US 11,922,932 B2
Minimum word error rate training for attention-based sequence-to-sequence models
Rohit Prakash Prabhavalkar, Palo Alto, CA (US); Tara N. Sainath, Jersey City, NJ (US); Yonghui Wu, Fremont, CA (US); Patrick An Phu Nguyen, Mountain View, CA (US); Zhifeng Chen, Sunnyvale, CA (US); Chung-Cheng Chiu, Sunnyvale, CA (US); and Anjuli Patricia Kannan, Berkeley, CA (US)
Assigned to Google LLC, Mountain View, CA (US)
Filed by Google LLC, Mountain View, CA (US)
Filed on Mar. 31, 2023, as Appl. No. 18/194,586.
Application 18/194,586 is a continuation of application No. 17/443,557, filed on Jul. 27, 2021, granted, now 11,646,019.
Application 17/443,557 is a continuation of application No. 16/529,252, filed on Aug. 1, 2019, granted, now 11,107,463, issued on Aug. 31, 2021.

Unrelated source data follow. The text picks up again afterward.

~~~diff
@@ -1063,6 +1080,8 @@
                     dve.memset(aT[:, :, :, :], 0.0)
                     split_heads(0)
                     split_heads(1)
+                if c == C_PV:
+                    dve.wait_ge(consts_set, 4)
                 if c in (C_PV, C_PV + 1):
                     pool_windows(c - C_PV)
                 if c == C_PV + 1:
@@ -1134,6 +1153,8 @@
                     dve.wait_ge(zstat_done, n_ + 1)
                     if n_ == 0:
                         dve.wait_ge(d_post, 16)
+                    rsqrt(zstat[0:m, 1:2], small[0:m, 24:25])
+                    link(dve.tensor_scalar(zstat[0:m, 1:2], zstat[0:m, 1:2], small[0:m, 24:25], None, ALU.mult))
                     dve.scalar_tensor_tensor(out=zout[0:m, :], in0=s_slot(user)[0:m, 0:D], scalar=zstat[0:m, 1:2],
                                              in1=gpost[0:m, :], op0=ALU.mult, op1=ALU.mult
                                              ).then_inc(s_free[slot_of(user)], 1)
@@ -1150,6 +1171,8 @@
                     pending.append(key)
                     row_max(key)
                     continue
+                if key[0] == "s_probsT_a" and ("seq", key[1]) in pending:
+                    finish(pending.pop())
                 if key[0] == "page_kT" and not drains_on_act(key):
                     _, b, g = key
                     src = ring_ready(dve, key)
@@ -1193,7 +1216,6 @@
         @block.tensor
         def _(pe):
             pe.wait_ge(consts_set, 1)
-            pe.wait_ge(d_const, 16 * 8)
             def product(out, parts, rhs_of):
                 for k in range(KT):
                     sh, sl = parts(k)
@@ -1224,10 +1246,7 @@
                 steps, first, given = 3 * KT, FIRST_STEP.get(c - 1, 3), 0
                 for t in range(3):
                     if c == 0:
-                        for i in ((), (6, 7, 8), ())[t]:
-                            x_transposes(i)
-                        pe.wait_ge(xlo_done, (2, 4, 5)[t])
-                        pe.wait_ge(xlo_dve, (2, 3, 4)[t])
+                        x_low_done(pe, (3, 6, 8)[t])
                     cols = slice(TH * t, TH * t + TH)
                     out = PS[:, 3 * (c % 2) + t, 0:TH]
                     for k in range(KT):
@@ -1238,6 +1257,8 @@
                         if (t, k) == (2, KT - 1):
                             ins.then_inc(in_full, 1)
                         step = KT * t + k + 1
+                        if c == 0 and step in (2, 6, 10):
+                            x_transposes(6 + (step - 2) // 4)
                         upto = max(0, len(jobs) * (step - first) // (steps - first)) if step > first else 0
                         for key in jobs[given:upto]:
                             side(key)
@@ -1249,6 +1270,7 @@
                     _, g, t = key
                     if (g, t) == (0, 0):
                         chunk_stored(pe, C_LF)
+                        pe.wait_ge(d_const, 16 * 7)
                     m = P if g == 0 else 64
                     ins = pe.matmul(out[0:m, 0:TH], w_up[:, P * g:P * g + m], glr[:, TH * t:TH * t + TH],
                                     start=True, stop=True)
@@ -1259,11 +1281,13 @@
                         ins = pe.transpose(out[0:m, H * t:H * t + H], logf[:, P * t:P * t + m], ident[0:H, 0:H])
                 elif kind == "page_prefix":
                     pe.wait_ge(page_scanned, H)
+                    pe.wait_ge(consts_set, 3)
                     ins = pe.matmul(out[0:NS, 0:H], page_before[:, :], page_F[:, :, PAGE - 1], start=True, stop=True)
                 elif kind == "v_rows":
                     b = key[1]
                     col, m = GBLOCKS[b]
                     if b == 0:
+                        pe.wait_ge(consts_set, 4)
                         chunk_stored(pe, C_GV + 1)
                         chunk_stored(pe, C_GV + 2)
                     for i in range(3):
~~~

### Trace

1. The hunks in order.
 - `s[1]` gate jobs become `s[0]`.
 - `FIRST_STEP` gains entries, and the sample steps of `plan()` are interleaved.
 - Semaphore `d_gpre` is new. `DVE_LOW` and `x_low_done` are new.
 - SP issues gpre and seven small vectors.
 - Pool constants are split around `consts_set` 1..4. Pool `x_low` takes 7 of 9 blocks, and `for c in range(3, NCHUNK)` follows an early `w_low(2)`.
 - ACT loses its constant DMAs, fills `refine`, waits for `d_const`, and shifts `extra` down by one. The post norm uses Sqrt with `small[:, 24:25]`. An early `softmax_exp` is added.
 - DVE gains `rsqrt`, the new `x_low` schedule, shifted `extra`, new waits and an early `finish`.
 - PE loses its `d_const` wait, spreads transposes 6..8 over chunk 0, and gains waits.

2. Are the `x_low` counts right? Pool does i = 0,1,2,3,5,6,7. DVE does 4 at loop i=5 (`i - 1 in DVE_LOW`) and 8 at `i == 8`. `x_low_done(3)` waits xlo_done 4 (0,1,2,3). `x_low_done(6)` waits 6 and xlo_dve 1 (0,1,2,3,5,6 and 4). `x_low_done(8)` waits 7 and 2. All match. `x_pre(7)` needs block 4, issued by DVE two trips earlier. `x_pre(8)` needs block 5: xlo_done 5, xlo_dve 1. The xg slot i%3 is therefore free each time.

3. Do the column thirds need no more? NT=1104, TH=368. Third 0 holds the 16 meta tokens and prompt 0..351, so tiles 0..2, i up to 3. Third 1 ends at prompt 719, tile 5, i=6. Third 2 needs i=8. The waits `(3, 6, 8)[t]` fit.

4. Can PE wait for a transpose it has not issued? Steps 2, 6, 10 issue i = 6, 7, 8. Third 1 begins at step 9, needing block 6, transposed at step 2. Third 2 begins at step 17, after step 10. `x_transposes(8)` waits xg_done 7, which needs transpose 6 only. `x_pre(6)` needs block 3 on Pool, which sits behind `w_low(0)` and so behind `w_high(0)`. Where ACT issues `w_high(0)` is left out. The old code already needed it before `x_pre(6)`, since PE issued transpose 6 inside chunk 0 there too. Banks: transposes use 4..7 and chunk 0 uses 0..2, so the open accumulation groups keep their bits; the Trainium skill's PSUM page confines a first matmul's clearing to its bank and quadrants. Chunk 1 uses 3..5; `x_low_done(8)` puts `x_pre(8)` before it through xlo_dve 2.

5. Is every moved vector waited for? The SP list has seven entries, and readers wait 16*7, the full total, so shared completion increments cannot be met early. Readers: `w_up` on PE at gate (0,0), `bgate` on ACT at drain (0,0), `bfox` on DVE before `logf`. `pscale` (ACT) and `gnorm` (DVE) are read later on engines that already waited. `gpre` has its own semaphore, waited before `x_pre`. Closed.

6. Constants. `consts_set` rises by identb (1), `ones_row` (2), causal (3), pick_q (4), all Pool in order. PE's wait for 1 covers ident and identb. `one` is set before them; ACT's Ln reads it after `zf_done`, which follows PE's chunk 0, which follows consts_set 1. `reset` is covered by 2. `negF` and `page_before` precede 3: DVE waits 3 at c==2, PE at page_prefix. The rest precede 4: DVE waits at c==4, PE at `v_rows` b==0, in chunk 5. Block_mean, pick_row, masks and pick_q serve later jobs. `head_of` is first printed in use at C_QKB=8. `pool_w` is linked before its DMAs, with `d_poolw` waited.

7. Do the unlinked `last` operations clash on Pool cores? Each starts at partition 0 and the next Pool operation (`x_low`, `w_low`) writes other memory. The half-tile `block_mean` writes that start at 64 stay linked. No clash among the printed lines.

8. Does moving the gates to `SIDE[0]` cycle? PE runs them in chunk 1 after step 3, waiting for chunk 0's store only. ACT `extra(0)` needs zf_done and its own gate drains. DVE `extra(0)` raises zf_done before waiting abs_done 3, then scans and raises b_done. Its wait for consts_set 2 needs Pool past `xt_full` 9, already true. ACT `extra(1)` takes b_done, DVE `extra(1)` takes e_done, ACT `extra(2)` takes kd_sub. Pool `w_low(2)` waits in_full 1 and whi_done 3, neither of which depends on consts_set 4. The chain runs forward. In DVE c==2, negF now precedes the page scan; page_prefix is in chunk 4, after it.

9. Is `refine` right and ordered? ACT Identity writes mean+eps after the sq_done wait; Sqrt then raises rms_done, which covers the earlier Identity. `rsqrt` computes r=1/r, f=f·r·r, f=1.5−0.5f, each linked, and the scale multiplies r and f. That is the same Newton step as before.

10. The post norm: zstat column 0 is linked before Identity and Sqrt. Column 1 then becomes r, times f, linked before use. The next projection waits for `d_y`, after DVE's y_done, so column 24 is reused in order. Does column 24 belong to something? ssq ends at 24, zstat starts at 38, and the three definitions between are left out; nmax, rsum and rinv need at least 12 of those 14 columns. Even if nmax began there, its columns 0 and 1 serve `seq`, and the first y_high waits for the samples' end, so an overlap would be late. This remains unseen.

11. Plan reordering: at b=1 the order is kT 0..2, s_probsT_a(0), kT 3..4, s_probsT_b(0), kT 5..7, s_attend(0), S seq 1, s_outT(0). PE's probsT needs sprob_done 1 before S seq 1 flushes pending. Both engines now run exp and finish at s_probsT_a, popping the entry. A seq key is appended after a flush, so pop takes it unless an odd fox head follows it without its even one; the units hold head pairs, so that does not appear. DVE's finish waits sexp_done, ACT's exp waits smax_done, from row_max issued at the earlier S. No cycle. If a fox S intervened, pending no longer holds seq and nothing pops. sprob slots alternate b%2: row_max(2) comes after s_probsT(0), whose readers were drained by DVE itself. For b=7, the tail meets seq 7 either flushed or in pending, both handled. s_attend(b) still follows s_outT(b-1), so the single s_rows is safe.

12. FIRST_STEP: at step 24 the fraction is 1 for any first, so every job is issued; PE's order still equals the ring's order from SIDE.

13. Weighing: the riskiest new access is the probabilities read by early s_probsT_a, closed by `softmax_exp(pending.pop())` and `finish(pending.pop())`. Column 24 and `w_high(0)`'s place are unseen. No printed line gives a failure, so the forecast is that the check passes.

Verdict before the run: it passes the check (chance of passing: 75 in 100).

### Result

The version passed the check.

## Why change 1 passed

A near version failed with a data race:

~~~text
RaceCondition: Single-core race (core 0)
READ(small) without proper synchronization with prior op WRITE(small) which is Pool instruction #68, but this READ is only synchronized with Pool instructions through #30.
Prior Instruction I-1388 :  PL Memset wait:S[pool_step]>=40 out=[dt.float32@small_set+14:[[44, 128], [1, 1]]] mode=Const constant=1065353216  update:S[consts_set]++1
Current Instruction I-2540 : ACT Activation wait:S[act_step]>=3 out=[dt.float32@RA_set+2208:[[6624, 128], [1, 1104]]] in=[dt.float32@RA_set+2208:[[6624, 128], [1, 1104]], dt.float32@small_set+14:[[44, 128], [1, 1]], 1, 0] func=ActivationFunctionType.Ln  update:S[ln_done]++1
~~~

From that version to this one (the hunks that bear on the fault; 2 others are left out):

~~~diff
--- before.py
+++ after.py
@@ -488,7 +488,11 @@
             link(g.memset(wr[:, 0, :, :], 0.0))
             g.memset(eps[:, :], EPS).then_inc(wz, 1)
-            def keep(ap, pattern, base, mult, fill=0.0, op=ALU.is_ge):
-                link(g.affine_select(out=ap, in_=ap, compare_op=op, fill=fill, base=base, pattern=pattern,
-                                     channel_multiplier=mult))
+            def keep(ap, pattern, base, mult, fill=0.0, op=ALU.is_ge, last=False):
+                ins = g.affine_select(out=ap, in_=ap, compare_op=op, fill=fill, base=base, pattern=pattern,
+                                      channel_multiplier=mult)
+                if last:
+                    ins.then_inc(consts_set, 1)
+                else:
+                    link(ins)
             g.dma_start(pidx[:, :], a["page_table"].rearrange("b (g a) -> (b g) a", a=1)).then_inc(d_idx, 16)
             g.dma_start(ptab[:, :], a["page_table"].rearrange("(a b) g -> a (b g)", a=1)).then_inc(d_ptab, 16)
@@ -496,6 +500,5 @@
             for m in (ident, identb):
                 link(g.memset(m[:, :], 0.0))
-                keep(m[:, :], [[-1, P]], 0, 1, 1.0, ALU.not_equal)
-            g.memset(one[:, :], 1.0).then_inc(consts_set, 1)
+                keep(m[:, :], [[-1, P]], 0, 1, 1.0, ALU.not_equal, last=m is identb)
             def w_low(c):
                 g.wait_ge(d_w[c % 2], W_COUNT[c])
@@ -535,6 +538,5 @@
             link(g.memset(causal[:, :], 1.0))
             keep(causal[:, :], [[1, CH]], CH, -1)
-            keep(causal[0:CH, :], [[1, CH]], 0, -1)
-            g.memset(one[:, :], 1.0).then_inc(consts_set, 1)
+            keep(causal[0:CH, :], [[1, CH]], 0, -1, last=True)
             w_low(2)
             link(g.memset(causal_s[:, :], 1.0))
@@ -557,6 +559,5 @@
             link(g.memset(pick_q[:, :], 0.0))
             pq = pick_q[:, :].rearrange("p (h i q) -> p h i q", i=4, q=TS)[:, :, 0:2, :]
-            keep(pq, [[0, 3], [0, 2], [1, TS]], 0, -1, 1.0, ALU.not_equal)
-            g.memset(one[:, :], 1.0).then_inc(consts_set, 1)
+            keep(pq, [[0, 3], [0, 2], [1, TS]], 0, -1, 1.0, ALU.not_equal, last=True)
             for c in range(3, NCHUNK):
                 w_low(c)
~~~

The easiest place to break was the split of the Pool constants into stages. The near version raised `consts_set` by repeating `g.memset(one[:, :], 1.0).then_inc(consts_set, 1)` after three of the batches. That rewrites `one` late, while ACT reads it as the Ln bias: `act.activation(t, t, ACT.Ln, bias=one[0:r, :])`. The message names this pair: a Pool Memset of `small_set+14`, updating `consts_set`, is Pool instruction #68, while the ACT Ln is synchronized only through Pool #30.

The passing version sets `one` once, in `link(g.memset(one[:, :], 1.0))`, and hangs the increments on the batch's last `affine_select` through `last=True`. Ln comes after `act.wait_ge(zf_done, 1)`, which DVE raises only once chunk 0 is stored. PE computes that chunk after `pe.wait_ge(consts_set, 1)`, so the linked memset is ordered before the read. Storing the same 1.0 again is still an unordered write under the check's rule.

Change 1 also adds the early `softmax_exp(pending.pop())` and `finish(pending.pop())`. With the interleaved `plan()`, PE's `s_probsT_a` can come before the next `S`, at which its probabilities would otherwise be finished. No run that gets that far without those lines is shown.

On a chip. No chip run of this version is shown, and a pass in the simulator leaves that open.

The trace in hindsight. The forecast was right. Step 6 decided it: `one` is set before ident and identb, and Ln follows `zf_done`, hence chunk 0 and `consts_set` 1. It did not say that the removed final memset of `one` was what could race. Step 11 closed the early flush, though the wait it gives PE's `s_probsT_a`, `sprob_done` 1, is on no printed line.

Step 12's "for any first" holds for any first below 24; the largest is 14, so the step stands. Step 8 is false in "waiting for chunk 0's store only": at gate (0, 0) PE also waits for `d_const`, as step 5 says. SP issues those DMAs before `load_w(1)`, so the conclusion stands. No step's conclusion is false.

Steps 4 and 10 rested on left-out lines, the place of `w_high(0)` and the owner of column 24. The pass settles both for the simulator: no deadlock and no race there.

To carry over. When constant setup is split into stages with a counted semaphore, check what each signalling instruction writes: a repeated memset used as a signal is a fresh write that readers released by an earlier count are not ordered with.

Claims priority of provisional application 62/713,332, filed on Aug. 1, 2018.
Prior Publication US 2023/0237995 A1, Jul. 27, 2023
Int. Cl. G10L 15/197 (2013.01); G10L 15/02 (2006.01); G10L 15/06 (2013.01); G10L 15/16 (2006.01); G10L 15/22 (2006.01)
CPC G10L 15/197 (2013.01) [G10L 15/02 (2013.01); G10L 15/063 (2013.01); G10L 15/16 (2013.01); G10L 15/22 (2013.01); G10L 2015/025 (2013.01)] 20 Claims
OG exemplary drawing
 
1. A computer-implemented method executed on data processing hardware that causes the data processing hardware to perform operations comprising:
receiving a sequence of feature vectors indicative of acoustic characteristics of a training utterance;
receiving a ground-truth label sequence corresponding to the training utterance; and
training a speech recognition model to minimize word error rate by performing operations comprising:
processing, using the speech recognition model, the sequence of feature vectors to obtain a set of speech recognition hypothesis samples for the training utterance in a beam search;
for each speech recognition hypothesis sample in the set of speech recognition hypothesis samples, identifying a respective number of word errors relative to the ground-truth label sequence corresponding to the training utterance; and
approximating a loss function based on a combination of the respective numbers of word errors identified for each speech recognition hypothesis sample in the set of speech recognition hypothesis samples.